275The rules relating to evidence of recent complaint are hereby abrogated with respect to offences under sections 151, 152, 153, 153.‍1, 155 and 159, subsections 160(2) and (3) and sections 170, 171, 172, 173, 271, 272 and 273.
Clause 13:Relevant portion of subsection 276(1):
276(1)In proceedings in respect of an offence under section 151, 152, 153, 153.‍1, 155 or 159, subsection 160(2) or (3) or section 170, 171, 172, 173, 271, 272 or 273, evidence that the complainant has engaged in sexual activity, whether with the accused or with any other person, is not admissible to support an inference that, by reason of the sexual nature of that activity, the complainant
Clause 14:Existing text of section 277:
277In proceedings in respect of an offence under section 151, 152, 153, 153.‍1, 155 or 159, subsection 160(2) or (3) or section 170, 171, 172, 173, 271, 272 or 273, evidence of sexual reputation, whether general or specific, is not admissible for the purpose of challenging or supporting the credibility of the complainant.
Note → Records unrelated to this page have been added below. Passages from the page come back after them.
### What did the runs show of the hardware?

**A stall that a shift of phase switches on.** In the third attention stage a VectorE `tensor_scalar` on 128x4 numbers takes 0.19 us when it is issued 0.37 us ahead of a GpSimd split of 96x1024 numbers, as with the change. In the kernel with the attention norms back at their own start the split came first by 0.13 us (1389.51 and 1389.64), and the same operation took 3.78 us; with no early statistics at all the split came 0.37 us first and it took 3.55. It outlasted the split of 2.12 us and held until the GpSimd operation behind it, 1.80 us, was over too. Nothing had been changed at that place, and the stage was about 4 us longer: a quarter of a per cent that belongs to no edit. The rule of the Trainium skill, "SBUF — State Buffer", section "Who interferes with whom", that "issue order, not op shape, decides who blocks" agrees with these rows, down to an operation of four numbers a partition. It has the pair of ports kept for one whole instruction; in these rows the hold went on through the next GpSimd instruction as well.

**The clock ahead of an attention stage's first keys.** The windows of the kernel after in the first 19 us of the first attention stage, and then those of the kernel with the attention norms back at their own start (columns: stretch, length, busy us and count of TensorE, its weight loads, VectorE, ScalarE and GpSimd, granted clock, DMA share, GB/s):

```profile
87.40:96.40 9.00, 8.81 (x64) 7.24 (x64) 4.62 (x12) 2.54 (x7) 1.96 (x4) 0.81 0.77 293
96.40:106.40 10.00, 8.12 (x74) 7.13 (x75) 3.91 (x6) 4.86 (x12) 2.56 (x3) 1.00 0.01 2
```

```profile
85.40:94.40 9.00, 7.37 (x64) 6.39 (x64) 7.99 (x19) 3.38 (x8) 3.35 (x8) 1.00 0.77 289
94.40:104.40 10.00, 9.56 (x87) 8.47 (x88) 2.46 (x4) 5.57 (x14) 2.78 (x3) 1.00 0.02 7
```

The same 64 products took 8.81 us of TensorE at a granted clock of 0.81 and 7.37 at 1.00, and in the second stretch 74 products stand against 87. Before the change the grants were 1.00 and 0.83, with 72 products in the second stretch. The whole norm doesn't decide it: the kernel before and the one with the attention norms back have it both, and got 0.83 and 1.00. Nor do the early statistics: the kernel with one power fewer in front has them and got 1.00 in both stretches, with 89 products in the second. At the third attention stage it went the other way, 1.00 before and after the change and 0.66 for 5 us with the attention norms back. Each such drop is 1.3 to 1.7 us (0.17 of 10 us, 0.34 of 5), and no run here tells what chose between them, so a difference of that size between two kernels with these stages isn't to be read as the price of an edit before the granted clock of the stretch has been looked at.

Clause 15:Relevant portion of subsection 278.‍2(1):
278.‍2(1)Except in accordance with sections 278.‍3 to 278.‍91, no record relating to a complainant or a witness shall be produced to an accused in any proceedings in respect of any of the following offences or in any proceedings in respect of two or more offences at least one of which is any of the following offences:
(a)an offence under section 151, 152, 153, 153.‍1, 155, 159, 160, 170, 171, 172, 173, 210, 211, 213, 271, 272, 273, 279.‍01, 279.‍011, 279.‍02, 279.‍03, 286.‍1, 286.‍2 or 286.‍3; or
Clause 16:Existing text of section 287:
287(1)Every one who, with intent to procure the miscarriage of a female person, whether or not she is pregnant, uses any means for the purpose of carrying out his intention is guilty of an indictable offence and liable to imprisonment for life.
(2)Every female person who, being pregnant, with intent to procure her own miscarriage, uses any means or permits any means to be used for the purpose of carrying out her intention is guilty of an indictable offence and liable to imprisonment for a term not exceeding two years.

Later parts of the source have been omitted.